Please use this identifier to cite or link to this item: http://buratest.brunel.ac.uk/handle/2438/10611
Title: Towards the noise reduction of piezoelectrical-driven synthetic jet actuators
Authors: Jabbal, M
Kykkotis, S
Keywords: Noise reduction;Piezoelectrical;Synthetic jet actuators
Issue Date: 2014
Publisher: American Institute of Aeronautics and Astronautics Inc.
Citation: 32nd AIAA Applied Aerodynamics Conference, 16-20 June 2014, Atlanta, GA
Abstract: This paper details an experimental investigation aimed at reducing the noise output of piezoelectrical-driven synthetic jet actuators without compromising peak jet velocity. Specifically, the study considers double-chamber ('back-to-back') actuators for anti-phase noise suppression and corrugated-lobed orifices as a method to enhance turbulent mixing of the jets to suppress jet noise.
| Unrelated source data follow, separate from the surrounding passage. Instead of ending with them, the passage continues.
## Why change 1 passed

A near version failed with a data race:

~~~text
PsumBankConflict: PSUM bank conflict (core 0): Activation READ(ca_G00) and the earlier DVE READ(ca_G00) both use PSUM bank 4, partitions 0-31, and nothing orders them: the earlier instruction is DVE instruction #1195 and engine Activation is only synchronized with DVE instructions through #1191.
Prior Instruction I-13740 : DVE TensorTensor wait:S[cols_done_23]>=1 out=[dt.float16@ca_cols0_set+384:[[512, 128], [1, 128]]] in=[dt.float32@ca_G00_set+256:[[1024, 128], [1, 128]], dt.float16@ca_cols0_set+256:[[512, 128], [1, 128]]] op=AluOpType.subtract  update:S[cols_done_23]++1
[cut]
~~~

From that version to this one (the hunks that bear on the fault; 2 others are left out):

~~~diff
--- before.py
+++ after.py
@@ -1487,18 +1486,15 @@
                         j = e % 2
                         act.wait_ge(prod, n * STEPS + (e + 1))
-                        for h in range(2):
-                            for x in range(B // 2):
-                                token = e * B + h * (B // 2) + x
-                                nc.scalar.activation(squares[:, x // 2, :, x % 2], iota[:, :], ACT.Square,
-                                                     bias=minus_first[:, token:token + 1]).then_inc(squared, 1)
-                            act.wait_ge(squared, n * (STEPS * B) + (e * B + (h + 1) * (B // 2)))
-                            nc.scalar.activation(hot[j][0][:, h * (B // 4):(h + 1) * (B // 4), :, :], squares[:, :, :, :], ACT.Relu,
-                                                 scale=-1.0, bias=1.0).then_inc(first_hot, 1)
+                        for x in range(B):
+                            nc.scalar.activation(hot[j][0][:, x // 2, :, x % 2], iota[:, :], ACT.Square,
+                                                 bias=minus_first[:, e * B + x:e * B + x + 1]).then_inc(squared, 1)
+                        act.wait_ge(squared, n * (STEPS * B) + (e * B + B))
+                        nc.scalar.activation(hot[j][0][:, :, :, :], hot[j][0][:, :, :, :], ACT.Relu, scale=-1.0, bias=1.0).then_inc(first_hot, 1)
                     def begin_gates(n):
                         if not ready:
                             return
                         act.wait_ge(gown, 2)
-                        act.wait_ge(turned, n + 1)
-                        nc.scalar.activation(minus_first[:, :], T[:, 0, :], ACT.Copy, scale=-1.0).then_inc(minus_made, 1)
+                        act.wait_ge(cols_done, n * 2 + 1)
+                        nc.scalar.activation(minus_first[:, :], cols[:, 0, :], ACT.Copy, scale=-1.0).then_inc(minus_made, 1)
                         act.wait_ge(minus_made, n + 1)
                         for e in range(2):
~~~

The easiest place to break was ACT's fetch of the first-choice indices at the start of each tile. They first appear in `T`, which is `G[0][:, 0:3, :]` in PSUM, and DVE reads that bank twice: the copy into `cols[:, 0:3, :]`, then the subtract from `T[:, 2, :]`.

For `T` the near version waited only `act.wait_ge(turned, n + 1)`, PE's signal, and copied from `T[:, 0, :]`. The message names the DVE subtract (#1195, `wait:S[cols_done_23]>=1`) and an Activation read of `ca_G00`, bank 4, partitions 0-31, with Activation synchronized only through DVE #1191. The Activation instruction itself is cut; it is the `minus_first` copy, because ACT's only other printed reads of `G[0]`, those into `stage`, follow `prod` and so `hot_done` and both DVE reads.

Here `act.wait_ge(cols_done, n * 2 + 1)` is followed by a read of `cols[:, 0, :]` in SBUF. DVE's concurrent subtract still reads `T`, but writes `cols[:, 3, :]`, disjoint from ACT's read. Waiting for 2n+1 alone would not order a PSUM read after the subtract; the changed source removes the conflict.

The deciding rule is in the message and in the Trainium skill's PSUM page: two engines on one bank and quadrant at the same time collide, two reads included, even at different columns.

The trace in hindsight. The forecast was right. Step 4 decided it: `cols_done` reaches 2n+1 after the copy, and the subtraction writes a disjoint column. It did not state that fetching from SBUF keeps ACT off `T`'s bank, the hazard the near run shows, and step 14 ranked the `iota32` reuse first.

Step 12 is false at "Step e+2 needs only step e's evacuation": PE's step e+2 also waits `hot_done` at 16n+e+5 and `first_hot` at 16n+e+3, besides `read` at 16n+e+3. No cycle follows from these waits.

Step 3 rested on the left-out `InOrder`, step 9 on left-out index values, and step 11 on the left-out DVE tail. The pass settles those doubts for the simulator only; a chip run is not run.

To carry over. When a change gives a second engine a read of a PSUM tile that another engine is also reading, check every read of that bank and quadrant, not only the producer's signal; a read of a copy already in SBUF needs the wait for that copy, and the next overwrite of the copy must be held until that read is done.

The study involved the design, manufacture and bench test of interchangeable actuator hardware. Hot-wire anemometry and microphone recordings were employed to acquire velocity and noise measurements respectively for each chamber configuration and orifice plate across a range of excitation frequencies and for a fixed input voltage. The data analysis indicated a 32% noise reduction (20 dBA) from operating a singlechamber, circular orifice SJA to a double-chamber, corrugated-lobed orifice SJA at the Helmholtz resonant frequency. Results also showed there was a small reduction in peak jet velocity of 7% (~3 m/s) between these two cases based on orifices of the same discharge area. Finally, the electrical-to-fluidic power conversion efficiency of the double-chamber actuator was found to be 15% across all orifice designs at the resonant frequency; approximately double the efficiency of a single-chamber actuator. This work has thus demonstrated feasible gains in noise reduction and power efficiency through synthetic jet actuator design.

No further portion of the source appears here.